Charlotte Collins studied English Literature at Cambridge University and worked as an actor and radio journalist in Germany and the UK before becoming a literary translator. Her co-translation, with Ruth Martin, of Nino Haratischvili'sThe Eighth Life won the Warwick Prize for Women in Translation, and in 2017 she was awarded the Goethe-Institut's Helen and Kurt Wolff Translator's Prize for Robert Seethaler's A Whole Life. Other translations include Seethaler's The Tobacconist, Homeland by Walter Kempowski, and Olga by Bernhard Schlink.

Reviews

"Something rather extraordinary happened. The world fell away and I fell, wholly, happily, into the book...My breath caught in my throat, tears nestled in my lashes...devastatingly brilliant."
--Wendell Steavenson, The New York Times Book Review

"[A]n exceptional, deeply evocative saga of an elite Georgian family as they endure the 20th century's political upheavals, from before the Bolshevik Revolution through the post-Soviet era...In heartfelt prose, Haratischvili seamlessly weaves the political upheaval around the characters into the love and loss in their lives. Haratischvili's epic portrait of a close-knit family doubles as a stunning tribute to the power of resilience." STARRED REVIEW
--Publishers Weekly

"This novel has generated substantial industry buzz and international critical praise. Both are justified...The Eighth Life--the story of a family, a country, a century--is an imaginative, expansive, and important read." STARRED REVIEW
--Bethany Latham, Booklist

"If it's a family saga you're seeking, look no further than this grand tale...The author gracefully interweaves the historical backdrop of her novel with the lives of her characters, thus adding depth to her story. Heartily recommended." STARRED REVIEW
--Edward B. Cone, Library Journal

"This is a long, rewarding novel...ably translated through a collaborative process. It makes for an engrossing book.
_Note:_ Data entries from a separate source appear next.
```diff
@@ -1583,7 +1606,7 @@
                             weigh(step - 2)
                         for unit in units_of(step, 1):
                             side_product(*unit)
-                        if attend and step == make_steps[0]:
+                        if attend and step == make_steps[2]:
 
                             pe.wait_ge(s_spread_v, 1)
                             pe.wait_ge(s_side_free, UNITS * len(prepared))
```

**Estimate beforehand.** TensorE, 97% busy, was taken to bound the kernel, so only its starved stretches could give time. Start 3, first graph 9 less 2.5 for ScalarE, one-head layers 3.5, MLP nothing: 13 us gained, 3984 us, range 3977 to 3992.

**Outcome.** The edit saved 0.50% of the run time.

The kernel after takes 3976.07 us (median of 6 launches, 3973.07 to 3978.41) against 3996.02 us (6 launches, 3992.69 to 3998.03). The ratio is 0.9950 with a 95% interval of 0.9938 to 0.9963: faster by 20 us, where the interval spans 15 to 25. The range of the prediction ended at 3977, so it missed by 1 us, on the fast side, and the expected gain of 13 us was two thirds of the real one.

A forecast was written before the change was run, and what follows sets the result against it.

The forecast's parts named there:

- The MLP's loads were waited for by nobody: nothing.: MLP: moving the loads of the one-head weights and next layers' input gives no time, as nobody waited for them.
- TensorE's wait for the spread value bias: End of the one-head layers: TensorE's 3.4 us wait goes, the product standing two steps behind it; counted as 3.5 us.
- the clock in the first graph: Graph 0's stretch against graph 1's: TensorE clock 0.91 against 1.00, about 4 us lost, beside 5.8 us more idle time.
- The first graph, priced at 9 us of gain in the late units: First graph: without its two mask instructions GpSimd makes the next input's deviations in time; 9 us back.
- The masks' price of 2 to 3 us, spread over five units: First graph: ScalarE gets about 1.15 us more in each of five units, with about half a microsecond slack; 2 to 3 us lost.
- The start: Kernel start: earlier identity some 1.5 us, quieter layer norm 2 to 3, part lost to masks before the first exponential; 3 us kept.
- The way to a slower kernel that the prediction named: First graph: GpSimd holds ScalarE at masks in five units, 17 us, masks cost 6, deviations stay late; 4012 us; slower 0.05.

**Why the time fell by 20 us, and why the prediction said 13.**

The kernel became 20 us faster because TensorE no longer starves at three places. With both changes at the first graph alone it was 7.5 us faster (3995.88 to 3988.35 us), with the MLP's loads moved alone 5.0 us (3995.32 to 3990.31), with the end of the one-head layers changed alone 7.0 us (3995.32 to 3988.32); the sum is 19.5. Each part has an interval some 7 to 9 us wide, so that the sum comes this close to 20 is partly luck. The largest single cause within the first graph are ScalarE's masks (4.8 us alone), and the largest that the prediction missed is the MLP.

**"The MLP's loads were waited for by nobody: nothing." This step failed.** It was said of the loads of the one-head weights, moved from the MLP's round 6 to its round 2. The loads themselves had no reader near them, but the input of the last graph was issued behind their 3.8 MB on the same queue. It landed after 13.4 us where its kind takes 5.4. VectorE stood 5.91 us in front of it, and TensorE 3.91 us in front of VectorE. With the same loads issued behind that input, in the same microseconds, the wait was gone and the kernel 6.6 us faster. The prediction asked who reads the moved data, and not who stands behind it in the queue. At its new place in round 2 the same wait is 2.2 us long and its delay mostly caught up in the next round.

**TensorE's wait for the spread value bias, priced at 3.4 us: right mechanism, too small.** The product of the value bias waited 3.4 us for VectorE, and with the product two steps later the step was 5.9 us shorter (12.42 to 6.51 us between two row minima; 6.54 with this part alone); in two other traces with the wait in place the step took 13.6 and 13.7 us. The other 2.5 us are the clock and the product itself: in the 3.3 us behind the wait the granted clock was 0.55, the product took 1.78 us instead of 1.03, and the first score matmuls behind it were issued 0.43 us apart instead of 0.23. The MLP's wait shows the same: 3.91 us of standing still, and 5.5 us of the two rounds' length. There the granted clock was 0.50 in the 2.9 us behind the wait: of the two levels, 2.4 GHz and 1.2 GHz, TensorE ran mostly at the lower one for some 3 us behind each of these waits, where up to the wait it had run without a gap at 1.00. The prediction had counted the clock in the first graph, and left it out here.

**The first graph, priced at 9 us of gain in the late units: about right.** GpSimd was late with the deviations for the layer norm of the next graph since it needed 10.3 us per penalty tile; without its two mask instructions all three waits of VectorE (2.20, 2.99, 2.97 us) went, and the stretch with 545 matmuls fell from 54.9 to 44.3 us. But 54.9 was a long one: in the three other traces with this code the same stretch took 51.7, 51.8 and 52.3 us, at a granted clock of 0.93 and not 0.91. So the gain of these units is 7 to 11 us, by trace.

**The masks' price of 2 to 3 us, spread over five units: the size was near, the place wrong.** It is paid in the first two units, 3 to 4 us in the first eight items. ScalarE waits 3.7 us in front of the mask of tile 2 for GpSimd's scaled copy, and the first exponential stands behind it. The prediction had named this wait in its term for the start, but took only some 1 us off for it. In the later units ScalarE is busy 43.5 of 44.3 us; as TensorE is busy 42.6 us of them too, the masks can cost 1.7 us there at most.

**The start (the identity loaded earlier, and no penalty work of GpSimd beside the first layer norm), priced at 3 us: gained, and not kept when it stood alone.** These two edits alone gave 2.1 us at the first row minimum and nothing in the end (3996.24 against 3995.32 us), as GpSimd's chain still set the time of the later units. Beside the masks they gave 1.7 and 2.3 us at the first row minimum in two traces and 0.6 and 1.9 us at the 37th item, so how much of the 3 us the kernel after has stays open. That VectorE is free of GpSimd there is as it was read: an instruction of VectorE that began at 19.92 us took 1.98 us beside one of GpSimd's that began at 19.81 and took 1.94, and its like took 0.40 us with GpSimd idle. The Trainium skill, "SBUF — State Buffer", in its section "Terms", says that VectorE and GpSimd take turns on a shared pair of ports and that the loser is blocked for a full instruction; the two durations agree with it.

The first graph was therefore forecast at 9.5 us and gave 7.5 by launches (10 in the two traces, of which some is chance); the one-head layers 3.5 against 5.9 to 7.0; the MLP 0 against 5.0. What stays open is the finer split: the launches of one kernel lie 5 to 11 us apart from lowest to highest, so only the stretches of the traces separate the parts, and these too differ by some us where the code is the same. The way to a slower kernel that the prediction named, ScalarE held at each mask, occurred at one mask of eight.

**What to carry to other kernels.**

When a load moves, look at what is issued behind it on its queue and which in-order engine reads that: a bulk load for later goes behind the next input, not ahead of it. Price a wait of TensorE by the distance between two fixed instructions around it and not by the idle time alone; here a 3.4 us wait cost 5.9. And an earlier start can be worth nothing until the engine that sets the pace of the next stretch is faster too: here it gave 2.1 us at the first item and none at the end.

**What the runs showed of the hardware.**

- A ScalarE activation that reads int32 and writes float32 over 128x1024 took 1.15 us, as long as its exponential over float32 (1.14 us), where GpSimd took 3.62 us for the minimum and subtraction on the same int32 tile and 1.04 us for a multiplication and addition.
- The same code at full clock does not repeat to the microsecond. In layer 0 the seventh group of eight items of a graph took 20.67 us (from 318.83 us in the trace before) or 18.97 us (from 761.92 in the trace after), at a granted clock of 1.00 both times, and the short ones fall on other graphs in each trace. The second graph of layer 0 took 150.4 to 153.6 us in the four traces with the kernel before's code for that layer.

Haratischvili has created a fascinating cast (and it's easy to imagine it as a television series) whose lives illuminate some of the greatest events of the 20th century."
--Declan O'Driscoll, The Irish Times

"Elegant...it demonstrates a technical mastery, impressively sustained...The Eighth Life is more than a family saga: it is an ode, a lamentation, a monument--to Georgia, its people, its past and future."
--Bryan Karetnyk, TLS

"The Eighth Life is capacious, voluble, urgent, readable, translated heroically and sparklingly by Charlotte Collins and Ruth Martin."
--Julian Evans, The Telegraph

"Spanning six generations of a family between 1900 and the 21st century, its characters travel to Tbilisi, Moscow, London and Berlin in an epic story of doomed romance that combines humour with magic realism."
--Marta Bausells, The Guardian, 'Ten of the best new books in translation'

"Nino Haratischvili's elegant epic...is a triumph of both authorship and painstaking translation...The Eighth Life is an unforgettable love letter to Georgia and the Caucasus, to lives led and to come, and to writing itself."
--The Economist

"The Eighth Life...is a lavish banquet of family stories that can, for all their sorrows, be devoured with gluttonous delight. Nino Haratischvili's characters...come to exuberant life. Her huge novel...shows a double face, its crushing pain and loss nonetheless conveyed with an artful storyteller's sheer joy in her craft.."
--Boyd Tonkin, The Financial Times

"The novel of the year."
--Der Spiegel

"No doubt Nino Haratischwili is one of the most important voices in contemporary German literature."
--Die Zeit

"[T]his sprawling epic of love and loss...The Eighth Life is an expansive and hopeful tale centered on family touched by war and revolution."
--Foreword Reviews

"[T]his sprawling epic of love and loss...The Eighth Life is an expansive and hopeful tale centered on family touched by war and revolution."
--Elizabeth Buchan, Daily Mail

"Sometimes I wonder how many people harbor a secret desire to write a book about their family's entire history. I have certainly met enough women in my life who have expressed this explicitly, especially the stories shared by their mothers and grandmothers--the implication being that we don't get enough of these stories in literature or biographies. It is perhaps for this reason that reading Nino Haratischwili's The Eighth Life, translated by Charlotte Collins and Ruth Martin, feels so familiar, almost like a wish fulfilled...The Eighth Life has deservedly been compared to Tolstoy's War & Peace."
--Barbara Halla, Asymoptote

"[A]n epic--a magnificent, sprawling family saga that captures the suffering and pride of the Georgian people throughout the tumult of the twentieth century. The writing is rich and the characters full-blooded. Simply put, The Eighth Life is Georgia's Gone with the Wind."
--Words Without Borders

"Once I finished this amazing family tale, the gold is worn off the cover in places, but the memories that made for a story told well will remain with me. I felt part of this family as I traveled with them through time and history; as they shared with me all the threads of their woven carpet, generations old...I loved this amazing book."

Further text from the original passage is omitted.